If I call 911 to report a fire at an oil storage facility - and they ask me to alert the hospital, then phone the neighboring county's Sheriff Dept., and then...yeah. Either I'm way out in the sticks (and known to/trusted by the 911 operator), or else the 911 service is run by children.
robocat
Great metaphor.
I'd hate to be involved in any emergency services. Too many people have opinions on how things should have been done.
iTokio
The most interesting exchange, related to disclosure, is this one:
https://www.openwall.com/lists/oss-security/2026/05/01/3
> Nope, sorry, we are NOT allowed to notify anyone about anything "ahead of time" otherwise we will have to tell everyone about everything. That's the only policy by which all the legal/governmental agencies have agreed to allow us to operate in, so we are stuck with it.
greg k-h
whateverboat
As much as I like linux, this is stupid.
fguerraz
Distributions using outdated (sorry “stable”) kernels are stupid.
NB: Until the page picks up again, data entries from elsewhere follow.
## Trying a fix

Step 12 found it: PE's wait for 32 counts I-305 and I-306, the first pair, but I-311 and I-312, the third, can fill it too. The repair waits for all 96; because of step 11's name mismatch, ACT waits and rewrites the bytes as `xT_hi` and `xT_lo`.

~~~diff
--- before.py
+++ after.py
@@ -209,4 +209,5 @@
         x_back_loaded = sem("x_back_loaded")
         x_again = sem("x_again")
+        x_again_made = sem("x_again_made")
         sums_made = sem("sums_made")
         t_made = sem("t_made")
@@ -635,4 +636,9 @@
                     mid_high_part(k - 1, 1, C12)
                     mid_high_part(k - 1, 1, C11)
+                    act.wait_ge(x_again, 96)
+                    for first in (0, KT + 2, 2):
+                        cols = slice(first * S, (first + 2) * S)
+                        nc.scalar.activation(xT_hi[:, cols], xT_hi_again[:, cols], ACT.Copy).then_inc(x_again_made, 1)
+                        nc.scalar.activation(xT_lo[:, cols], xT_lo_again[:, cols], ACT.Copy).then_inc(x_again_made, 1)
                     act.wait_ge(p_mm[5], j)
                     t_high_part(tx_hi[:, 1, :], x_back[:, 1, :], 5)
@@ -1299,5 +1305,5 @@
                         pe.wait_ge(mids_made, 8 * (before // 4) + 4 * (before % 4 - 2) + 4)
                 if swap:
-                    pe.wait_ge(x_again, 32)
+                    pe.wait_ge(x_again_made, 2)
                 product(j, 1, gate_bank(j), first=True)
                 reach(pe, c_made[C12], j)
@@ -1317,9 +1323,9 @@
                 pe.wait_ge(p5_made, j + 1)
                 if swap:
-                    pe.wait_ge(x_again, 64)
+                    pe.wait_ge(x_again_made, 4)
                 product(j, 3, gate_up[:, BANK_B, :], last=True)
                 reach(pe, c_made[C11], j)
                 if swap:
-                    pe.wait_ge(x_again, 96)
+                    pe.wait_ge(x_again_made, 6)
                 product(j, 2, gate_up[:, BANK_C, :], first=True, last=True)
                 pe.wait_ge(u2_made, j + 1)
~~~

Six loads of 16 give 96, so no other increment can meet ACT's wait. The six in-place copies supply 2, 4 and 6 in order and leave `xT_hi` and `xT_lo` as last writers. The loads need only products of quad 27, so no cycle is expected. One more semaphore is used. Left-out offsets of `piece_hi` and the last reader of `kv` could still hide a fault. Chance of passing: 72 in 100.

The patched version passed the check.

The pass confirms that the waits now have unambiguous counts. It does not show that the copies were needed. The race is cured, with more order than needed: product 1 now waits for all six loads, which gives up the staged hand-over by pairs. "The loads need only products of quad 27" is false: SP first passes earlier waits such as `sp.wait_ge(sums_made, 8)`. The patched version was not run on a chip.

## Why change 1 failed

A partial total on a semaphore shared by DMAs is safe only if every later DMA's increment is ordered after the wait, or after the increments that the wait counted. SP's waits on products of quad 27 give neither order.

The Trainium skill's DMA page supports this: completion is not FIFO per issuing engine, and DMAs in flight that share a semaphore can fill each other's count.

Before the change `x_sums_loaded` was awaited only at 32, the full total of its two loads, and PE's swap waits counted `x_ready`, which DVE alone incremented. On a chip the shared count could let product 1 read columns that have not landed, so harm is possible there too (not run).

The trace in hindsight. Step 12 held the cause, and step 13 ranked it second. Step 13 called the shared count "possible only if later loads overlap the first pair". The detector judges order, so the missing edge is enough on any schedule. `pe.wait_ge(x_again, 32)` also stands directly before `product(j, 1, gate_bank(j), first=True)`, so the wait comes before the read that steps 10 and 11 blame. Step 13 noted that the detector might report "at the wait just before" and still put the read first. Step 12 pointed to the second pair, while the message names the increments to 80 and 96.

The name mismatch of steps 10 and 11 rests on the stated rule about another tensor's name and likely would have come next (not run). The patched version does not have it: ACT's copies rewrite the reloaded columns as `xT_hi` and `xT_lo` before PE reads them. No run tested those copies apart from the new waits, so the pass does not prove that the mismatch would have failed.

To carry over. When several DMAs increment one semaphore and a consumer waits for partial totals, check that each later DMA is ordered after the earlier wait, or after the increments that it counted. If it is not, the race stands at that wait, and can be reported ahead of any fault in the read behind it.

We are not 20 years ago, the world in which it made sense doesn’t exist anymore, but the industry is slow to move on. Just pick a long term release and update it regularly.
harshreality
Yes.
Distros (point release distros) should use LTS kernels and keep up to date with them. Their "we'll maintain our own kernel branches" model either leads to many missed bugfixes, or duplicates Greg K-H's workload internally, for no practical benefit.
If a distro is suspicious of particular patches in the -stable tree, they could maintain a blacklist of them. However, instead of doing that and accruing overhead of possible future merge conflicts, they should hash out their concerns on the -stable mailing list.
GranPC
Just for what it's worth, I just pushed an eBPF-based workaround for people who are running kernels in which AF_ALG is linked directly into the kernel and not as a module: https://github.com/Dabbleam/CVE-2026-31431-mitigation
I am running this in production right now and it mitigates the attack, with no unexpected side-effects as far as I can see.
sersi
Interesting comment by Greg Kroah-Hartman when asked why the kernel team doesn't notify distros directly
> Nope, sorry, we are NOT allowed to notify anyone about anything "ahead of time" otherwise we will have to tell everyone about everything. That's the only policy by which all the legal/governmental agencies have agreed to allow us to operate in, so we are stuck with it.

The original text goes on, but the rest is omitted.